Your assignment ->
Among the entries below, how many lines hold the word "mparts"? Reply with the number only.

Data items
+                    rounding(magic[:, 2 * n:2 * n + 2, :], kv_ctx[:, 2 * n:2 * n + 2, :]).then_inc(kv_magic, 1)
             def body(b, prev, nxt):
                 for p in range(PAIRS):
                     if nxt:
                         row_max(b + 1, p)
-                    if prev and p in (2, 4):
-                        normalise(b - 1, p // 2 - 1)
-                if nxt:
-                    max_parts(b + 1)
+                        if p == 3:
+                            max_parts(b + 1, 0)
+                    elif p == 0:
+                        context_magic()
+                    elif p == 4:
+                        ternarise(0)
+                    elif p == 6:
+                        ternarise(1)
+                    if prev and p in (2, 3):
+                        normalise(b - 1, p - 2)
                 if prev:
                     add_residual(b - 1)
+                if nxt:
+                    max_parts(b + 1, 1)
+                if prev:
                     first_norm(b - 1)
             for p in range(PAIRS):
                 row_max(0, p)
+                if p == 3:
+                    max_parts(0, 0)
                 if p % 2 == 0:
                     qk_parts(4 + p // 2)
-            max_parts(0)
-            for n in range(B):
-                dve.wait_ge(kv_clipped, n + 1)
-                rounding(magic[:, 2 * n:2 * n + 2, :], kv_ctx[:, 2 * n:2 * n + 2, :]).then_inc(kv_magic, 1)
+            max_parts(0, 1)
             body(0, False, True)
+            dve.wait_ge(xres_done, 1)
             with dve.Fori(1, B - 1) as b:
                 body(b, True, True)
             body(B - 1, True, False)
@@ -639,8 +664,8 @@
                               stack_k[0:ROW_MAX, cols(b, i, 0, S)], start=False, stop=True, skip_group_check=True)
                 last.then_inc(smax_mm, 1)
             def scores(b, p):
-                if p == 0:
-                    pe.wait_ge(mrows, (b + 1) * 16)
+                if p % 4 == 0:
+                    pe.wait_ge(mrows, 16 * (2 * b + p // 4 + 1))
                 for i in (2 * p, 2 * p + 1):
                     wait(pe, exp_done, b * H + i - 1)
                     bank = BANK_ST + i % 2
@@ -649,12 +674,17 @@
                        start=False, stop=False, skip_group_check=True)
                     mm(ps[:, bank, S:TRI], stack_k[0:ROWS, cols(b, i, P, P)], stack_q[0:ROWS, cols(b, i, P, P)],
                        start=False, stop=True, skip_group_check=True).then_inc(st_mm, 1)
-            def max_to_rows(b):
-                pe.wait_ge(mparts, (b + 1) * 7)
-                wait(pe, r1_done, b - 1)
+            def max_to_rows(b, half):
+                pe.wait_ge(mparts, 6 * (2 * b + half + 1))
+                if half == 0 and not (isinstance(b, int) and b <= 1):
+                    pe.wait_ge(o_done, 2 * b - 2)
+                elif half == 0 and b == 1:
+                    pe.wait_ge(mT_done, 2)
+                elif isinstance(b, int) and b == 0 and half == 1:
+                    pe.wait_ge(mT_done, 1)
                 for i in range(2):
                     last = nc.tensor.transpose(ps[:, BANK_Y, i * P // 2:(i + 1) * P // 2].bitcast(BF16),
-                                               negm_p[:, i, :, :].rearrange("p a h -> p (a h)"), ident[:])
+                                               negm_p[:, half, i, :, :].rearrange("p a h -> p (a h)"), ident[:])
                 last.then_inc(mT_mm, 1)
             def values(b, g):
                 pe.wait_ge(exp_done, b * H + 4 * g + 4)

Task solution ->
2